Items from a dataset
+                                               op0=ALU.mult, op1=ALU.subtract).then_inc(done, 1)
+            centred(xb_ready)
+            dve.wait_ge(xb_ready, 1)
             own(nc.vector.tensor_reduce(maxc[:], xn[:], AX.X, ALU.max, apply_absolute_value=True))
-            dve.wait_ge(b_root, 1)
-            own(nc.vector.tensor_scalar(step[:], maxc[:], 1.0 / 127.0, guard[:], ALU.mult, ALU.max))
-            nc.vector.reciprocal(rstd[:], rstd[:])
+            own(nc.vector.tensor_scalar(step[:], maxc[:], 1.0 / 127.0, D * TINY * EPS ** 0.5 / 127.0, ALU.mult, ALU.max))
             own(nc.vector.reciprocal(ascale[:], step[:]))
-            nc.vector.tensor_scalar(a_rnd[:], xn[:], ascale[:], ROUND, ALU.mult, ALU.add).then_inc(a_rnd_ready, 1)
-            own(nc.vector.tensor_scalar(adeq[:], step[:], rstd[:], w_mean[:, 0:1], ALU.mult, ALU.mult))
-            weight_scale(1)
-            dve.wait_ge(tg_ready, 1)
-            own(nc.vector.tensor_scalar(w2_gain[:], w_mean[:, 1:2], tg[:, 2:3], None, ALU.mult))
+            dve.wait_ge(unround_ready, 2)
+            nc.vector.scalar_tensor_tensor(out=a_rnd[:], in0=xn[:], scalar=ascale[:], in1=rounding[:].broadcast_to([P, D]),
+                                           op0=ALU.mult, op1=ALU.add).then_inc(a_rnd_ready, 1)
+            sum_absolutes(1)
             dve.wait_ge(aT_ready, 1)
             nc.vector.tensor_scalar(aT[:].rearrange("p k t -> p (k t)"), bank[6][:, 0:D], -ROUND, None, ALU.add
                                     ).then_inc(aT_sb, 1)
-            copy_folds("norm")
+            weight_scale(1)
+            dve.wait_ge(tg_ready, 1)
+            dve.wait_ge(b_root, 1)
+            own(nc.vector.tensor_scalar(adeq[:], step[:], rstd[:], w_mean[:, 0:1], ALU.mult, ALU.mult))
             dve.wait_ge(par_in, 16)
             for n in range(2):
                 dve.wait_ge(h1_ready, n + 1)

## Exercise brief
Without skipping anything, transcribe every line above exactly.

## Result for this exercise
+                                               op0=ALU.mult, op1=ALU.subtract).then_inc(done, 1)
+            centred(xb_ready)
+            dve.wait_ge(xb_ready, 1)
             own(nc.vector.tensor_reduce(maxc[:], xn[:], AX.X, ALU.max, apply_absolute_value=True))
-            dve.wait_ge(b_root, 1)
-            own(nc.vector.tensor_scalar(step[:], maxc[:], 1.0 / 127.0, guard[:], ALU.mult, ALU.max))
-            nc.vector.reciprocal(rstd[:], rstd[:])
+            own(nc.vector.tensor_scalar(step[:], maxc[:], 1.0 / 127.0, D * TINY * EPS ** 0.5 / 127.0, ALU.mult, ALU.max))
             own(nc.vector.reciprocal(ascale[:], step[:]))
-            nc.vector.tensor_scalar(a_rnd[:], xn[:], ascale[:], ROUND, ALU.mult, ALU.add).then_inc(a_rnd_ready, 1)
-            own(nc.vector.tensor_scalar(adeq[:], step[:], rstd[:], w_mean[:, 0:1], ALU.mult, ALU.mult))
-            weight_scale(1)
-            dve.wait_ge(tg_ready, 1)
-            own(nc.vector.tensor_scalar(w2_gain[:], w_mean[:, 1:2], tg[:, 2:3], None, ALU.mult))
+            dve.wait_ge(unround_ready, 2)
+            nc.vector.scalar_tensor_tensor(out=a_rnd[:], in0=xn[:], scalar=ascale[:], in1=rounding[:].broadcast_to([P, D]),
+                                           op0=ALU.mult, op1=ALU.add).then_inc(a_rnd_ready, 1)
+            sum_absolutes(1)
             dve.wait_ge(aT_ready, 1)
             nc.vector.tensor_scalar(aT[:].rearrange("p k t -> p (k t)"), bank[6][:, 0:D], -ROUND, None, ALU.add
                                     ).then_inc(aT_sb, 1)
-            copy_folds("norm")
+            weight_scale(1)
+            dve.wait_ge(tg_ready, 1)
+            dve.wait_ge(b_root, 1)
+            own(nc.vector.tensor_scalar(adeq[:], step[:], rstd[:], w_mean[:, 0:1], ALU.mult, ALU.mult))
             dve.wait_ge(par_in, 16)
             for n in range(2):
                 dve.wait_ge(h1_ready, n + 1)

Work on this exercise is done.